Building in Évora District, Portugal

The Castle of Vidigueiras is a signeurial residential estate in the civil parish of Reguengos de Monsaraz in the municipality of Reguengos de Monsaraz in the Portuguese sub-region of Baixo Alentejo. It is the only residential project completed by landscape architect Francisco Caldeira Cabral.

==History==
The estate was built in 1492, from research conducted by Túlio Espanca.

In 1909, the building was restored and remodeled to conform to its current appearance.

Between 1950 and 1959, an architectural project was completed to remodel the facades and interiors. This not only included cosmetic, but also changes to the agricultural installations and gardens, under the direction of landscape architect Francisco Caldeira, for then proprietor Dr. Cayola Bastos.

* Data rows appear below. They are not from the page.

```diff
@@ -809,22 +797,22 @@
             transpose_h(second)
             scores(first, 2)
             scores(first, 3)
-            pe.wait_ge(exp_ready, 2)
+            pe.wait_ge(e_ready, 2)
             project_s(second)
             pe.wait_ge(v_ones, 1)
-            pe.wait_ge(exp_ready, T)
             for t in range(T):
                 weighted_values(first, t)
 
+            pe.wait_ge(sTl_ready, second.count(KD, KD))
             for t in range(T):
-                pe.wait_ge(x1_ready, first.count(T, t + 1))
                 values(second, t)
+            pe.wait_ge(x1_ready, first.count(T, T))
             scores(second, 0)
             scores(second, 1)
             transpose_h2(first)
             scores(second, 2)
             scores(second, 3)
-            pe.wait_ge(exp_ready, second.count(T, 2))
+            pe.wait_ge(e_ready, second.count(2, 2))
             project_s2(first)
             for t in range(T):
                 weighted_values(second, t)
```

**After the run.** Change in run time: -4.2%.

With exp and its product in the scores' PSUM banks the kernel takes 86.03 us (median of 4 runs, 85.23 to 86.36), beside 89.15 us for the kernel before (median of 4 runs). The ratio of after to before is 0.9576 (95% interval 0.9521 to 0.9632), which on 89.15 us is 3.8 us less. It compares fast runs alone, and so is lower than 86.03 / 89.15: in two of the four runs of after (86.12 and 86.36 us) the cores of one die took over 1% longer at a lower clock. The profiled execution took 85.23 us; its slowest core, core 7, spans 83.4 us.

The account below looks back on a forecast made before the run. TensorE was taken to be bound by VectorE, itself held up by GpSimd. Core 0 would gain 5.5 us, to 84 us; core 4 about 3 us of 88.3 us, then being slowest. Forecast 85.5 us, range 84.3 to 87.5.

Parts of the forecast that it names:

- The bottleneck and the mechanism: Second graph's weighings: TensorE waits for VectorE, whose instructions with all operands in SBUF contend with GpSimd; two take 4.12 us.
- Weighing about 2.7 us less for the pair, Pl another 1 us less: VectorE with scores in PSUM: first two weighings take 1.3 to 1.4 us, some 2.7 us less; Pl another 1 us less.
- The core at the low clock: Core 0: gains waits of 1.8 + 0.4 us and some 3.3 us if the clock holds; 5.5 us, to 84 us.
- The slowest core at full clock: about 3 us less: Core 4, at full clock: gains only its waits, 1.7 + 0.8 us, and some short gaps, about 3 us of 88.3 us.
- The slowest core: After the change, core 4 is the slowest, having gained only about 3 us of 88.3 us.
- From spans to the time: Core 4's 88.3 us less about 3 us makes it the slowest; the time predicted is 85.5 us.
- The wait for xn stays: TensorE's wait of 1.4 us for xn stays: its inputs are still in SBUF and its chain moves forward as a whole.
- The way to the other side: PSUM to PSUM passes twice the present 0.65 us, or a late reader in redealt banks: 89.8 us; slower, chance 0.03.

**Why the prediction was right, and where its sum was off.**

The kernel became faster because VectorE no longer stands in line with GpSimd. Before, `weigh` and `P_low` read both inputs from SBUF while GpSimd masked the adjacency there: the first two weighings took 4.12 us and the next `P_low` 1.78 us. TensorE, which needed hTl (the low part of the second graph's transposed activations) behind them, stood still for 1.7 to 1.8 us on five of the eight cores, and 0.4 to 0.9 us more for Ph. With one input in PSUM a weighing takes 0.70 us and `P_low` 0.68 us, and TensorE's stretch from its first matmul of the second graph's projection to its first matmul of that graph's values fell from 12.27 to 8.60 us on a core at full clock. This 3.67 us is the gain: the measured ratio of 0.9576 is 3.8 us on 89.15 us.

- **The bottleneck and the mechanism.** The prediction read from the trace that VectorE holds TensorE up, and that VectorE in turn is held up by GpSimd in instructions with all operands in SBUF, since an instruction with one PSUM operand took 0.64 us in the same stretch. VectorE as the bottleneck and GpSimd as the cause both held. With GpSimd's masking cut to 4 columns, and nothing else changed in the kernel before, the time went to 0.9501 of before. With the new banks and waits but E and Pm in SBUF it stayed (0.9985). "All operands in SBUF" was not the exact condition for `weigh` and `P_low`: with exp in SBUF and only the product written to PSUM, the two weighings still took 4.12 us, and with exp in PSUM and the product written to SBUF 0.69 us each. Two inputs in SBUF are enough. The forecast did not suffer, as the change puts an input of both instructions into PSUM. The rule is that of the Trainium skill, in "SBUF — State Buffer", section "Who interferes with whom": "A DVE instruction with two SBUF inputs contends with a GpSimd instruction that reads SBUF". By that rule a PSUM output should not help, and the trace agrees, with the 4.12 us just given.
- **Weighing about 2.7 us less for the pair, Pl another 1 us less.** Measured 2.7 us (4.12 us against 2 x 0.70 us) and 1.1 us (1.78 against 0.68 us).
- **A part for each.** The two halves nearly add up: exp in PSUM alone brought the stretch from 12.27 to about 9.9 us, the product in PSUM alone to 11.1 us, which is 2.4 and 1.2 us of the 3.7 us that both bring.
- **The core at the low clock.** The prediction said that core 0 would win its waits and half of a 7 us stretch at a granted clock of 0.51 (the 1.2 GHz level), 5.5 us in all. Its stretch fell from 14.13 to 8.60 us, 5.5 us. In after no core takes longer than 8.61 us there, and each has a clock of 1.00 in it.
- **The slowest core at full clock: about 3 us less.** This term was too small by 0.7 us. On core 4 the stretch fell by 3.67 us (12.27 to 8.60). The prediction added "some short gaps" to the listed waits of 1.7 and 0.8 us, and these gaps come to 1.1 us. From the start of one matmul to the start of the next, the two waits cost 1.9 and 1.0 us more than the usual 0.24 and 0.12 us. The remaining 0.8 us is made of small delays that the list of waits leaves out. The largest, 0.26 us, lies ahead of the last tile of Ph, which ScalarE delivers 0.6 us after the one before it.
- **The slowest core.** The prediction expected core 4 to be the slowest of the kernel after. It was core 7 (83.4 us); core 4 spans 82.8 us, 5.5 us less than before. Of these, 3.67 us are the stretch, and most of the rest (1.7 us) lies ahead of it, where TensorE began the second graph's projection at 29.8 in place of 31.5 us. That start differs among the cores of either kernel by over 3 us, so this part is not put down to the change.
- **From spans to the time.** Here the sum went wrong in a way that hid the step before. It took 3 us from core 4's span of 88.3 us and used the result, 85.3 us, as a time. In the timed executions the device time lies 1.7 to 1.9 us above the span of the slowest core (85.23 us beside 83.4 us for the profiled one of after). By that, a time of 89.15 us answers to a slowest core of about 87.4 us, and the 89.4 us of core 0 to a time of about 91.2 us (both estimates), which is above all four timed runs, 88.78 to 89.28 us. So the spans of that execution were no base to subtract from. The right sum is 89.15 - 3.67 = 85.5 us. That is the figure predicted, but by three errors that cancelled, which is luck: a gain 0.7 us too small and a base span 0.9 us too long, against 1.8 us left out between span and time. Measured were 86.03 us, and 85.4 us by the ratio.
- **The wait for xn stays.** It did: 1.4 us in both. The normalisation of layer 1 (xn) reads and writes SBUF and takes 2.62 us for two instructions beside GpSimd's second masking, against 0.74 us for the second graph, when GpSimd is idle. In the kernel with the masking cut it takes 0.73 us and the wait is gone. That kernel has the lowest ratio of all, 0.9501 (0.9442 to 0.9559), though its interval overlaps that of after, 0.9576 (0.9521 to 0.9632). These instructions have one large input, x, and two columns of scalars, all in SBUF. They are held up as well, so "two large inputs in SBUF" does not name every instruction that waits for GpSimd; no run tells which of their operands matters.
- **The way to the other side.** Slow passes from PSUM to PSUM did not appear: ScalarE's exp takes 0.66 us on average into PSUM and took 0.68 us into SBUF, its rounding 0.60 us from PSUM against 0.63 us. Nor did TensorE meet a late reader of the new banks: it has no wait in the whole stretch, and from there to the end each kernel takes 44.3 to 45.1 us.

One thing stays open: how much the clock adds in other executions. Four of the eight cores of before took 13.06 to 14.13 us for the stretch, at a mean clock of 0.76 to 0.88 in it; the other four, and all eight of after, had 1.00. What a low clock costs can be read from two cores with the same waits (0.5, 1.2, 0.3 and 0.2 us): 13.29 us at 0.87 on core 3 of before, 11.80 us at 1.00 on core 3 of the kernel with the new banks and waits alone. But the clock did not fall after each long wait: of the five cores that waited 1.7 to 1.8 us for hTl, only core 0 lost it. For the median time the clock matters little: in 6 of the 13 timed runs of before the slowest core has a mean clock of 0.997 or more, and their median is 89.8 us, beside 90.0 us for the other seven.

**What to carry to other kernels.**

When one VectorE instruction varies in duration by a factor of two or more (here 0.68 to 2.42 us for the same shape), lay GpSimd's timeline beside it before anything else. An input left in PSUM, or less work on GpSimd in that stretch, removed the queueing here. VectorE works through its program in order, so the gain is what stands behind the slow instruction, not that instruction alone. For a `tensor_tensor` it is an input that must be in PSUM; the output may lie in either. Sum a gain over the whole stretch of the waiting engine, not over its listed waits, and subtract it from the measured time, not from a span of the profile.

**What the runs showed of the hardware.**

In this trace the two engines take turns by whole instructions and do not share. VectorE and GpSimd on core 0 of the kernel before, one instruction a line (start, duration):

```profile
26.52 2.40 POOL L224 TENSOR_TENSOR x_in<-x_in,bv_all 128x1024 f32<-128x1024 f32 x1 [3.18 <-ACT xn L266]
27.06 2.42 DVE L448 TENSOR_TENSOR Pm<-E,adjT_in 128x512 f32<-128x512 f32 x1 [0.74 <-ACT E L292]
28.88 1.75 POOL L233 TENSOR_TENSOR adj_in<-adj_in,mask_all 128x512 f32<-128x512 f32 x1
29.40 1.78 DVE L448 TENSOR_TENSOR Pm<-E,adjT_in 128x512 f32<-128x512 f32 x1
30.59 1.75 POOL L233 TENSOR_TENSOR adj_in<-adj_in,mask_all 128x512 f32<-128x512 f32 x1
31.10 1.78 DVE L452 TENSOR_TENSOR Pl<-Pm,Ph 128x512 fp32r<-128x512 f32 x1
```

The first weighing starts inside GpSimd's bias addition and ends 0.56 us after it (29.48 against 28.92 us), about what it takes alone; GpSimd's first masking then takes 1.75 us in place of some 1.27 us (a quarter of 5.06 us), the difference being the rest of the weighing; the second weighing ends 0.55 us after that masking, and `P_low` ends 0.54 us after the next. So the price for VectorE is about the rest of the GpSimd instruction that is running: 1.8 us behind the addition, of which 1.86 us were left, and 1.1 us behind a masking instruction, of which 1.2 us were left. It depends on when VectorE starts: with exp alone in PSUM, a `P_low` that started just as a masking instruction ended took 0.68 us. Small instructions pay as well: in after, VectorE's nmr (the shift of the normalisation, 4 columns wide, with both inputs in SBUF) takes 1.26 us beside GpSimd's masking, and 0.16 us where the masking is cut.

In the last half of the 20th century, the last property-owner, António de Monsaraz died.

==Architecture==
Located in the Herdade das Vidigueiras situated 15 km from Monsaraz de Reguengos, on the route between Reguengos de Monsaraz and São Marcos do Campo, just after the settlement of Herdade de Roncão. It is located on a rural plain, flanked and buttressed alongside the main building of the manor.

The rectangular plan, with three story articulated, vertical building, without a foundation and battlements. The principal facade, oriented towards the east, includes three vertical registers, and is marked on the first by a framed granite portico. On the remaining facades are large rectangular windows in stonework, while along the center block, there are cruciform slits on the merlons. The northern and southern facades link the estate with the remaining buildings of the manor. The lower floors and tower are broken by rectangular windows, while the western facade has no accesses.